Just as the drug war would be a moot point for the most part without search and seizure and due process violations, most IP would be unenforceable without the power to invade others' physical property.
I googled on Jonathan Hornblower and found that he actually made a fortune in steam engines himself. This excerpt is misleading in contrasting Watt's end position with Hornblower's, as though the latter never made good.
Although my pages are currently down so you can't find this there, if you google for a guest post I once did for John Quiggin's blog, you will find a great deal of background about just where the steam age came from in Britain.
Worth a look?
Off topic: people might be interested in this mistaken interpretation of (accurate) historical evidence at Brad Delong's blog
PML,
If you mean the 2003 piece on canals and railroads, it's a fascinating narrative. I left a comment at DeLong's blog. This isn't the first time he's taken some society in which the state suddenly and catastrophically imploded as a case study in "anarchy." I suspect he knows better.
Yes, that piece (which I've now googled for people).
Mind you, my criticism at DeLong's site only relates to what the evidence means. I'm very carefully not digressing away from that point to whether or not "anarchism" is viable, only on whether that evidence says anything on the point.
For what it's worth, I suspect that a large interconnected society would be like a lake large enough to generate its own tides, or a building large enough for its own weather (like an airship hangar). Cancerous tendencies would have an opportunity to start up.
As against that, beyond questions of morally neutral freedom per se, there are issues of underlying ethos.
If anarchism were a mere means to (say) a Christian end (suitably understood), we would have all sorts of internalising of values in place of external legalistic regulation.
There is a whole host of related points, focussing on how to prevent any internal or external perversion of the original system without in turn becoming what threatened it.

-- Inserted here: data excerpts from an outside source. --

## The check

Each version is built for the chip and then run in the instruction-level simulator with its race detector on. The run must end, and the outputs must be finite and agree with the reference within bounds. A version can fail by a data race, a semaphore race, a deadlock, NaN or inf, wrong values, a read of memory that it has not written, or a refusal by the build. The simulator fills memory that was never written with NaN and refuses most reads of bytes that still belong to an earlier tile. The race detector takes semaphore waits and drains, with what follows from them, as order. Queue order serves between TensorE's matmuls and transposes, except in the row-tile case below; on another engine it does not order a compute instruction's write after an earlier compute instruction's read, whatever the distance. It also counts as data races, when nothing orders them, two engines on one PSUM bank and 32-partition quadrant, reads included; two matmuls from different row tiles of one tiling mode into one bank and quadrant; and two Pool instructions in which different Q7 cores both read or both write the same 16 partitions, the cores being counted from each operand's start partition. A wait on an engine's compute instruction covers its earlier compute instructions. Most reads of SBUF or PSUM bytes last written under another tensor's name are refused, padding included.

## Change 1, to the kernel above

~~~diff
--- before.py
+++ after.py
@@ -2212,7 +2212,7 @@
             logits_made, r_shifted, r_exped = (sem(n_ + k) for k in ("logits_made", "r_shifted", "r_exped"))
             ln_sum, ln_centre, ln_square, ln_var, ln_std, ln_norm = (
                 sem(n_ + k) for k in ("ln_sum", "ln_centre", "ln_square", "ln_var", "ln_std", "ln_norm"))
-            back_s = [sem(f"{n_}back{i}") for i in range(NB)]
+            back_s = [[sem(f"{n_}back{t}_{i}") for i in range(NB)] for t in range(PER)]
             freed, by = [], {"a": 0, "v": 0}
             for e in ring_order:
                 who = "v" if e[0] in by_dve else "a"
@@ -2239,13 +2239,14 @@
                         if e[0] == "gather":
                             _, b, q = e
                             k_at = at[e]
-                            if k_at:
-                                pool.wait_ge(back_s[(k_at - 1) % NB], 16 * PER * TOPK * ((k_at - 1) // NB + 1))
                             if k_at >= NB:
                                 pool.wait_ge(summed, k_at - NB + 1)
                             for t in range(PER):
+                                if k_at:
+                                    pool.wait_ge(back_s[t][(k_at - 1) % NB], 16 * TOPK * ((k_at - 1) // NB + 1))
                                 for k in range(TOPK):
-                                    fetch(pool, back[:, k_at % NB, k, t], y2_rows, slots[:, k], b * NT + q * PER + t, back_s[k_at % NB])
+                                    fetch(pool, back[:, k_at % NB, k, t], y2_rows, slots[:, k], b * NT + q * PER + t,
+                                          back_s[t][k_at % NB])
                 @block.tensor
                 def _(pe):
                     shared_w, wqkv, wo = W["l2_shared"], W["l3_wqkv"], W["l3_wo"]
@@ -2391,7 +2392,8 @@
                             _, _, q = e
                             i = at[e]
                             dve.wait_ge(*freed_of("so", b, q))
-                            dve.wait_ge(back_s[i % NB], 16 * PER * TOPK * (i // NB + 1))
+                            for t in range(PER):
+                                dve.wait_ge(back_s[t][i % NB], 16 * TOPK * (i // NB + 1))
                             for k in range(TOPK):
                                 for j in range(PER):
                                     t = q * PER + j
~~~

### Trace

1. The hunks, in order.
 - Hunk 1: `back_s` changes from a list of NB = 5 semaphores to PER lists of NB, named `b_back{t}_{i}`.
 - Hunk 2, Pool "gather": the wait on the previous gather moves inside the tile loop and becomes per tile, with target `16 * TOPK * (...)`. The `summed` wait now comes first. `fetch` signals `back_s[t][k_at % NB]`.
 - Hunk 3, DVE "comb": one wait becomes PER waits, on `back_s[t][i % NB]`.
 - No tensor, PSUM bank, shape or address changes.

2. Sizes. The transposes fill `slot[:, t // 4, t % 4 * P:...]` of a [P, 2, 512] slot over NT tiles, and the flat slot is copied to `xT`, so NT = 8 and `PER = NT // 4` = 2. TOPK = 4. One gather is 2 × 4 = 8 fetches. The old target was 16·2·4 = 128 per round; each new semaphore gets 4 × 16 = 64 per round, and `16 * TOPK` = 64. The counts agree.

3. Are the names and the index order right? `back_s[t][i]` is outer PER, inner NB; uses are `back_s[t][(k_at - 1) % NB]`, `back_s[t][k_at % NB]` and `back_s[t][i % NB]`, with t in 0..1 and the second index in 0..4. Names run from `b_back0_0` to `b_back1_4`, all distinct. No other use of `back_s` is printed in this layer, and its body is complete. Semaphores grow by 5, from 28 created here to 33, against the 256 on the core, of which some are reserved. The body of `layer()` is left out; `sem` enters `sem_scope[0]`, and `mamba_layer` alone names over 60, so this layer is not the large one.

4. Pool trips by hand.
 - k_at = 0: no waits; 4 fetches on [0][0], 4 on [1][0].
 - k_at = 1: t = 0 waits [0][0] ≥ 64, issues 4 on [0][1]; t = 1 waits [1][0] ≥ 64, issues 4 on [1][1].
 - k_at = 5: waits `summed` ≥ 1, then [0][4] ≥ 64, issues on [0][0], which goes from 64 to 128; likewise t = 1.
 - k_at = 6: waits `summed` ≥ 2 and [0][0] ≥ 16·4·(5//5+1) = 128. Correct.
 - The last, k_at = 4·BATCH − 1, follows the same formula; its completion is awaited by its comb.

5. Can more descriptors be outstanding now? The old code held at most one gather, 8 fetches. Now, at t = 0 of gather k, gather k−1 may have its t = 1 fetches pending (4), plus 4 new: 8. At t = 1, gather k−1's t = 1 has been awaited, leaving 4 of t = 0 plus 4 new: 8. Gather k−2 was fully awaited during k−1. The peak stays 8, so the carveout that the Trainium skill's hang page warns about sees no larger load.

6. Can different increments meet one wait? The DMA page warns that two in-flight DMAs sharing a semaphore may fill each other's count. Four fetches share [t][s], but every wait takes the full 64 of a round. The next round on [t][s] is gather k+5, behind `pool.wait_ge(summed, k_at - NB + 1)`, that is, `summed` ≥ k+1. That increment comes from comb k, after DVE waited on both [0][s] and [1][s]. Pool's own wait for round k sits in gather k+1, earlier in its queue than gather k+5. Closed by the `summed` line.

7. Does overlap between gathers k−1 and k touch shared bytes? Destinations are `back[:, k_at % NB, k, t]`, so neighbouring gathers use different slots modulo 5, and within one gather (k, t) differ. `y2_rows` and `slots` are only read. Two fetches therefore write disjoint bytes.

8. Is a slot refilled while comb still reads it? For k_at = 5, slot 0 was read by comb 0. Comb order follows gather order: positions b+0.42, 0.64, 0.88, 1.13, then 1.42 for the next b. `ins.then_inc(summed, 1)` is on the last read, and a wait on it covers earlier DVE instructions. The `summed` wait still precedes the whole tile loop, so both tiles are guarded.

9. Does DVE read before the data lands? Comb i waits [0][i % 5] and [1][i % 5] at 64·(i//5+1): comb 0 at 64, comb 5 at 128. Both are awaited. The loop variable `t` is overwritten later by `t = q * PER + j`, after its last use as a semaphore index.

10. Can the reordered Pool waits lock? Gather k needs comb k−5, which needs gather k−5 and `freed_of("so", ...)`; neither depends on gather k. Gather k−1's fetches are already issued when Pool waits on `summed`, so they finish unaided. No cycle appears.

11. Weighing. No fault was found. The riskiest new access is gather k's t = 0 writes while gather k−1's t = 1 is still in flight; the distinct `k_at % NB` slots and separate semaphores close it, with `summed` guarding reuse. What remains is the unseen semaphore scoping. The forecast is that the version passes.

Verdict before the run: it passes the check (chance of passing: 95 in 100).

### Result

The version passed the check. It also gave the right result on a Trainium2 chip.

That is the sort of thing that needs to be researched, and with an open mind too, taking evidence whether or not it coincides with personal preferences.
Distinguishing between rights recognised by legislatures and rights recognised by judges is pointless. Both are entities of the state. An anarchic system will need judicial and legislative functions, too, and if one function right and the other wrong, who cares which it is?
As for *peaceful*, that brings us back to definitions once again. If IP is a just recognition of property, then the use of your property to infringe mine is not peaceful. In my bazooka example, you certainly weren't causing me bodily harm, or tearing up my yard, or blowing up my house, you were infringing on a right to quiet and peaceable enjoyment of property. You were infringing my rights, but you were also doing so without any sort of violence.
As for the aeolipile, I'm aware of it. It wasn't a fully realised steam engine, although it could have become a riverboat with little trouble. So, the question is, why didn't anyone begin producing it in mass quantites? Apply it to various endeavours? Build the ships that would have tamed the dangerous Mediterranean and made the Roman Empire even richer? Could it be because there was no protection for the idea?
Josh,
I think it's dangerous territory to just arbitrarily re-define peaceful. If the bazooka is actually interfering with your ability to use your property, then it's use is aggressive and not peaceful.
You'll need to posit some way that my use, on the other side of the world, of my independent invention, in some way interferes with the use of your property. You can't, unless you posit that you have a right to a certain amount of profit from your property, and at that point, the state socialist aspects of your argument should be becoming clear.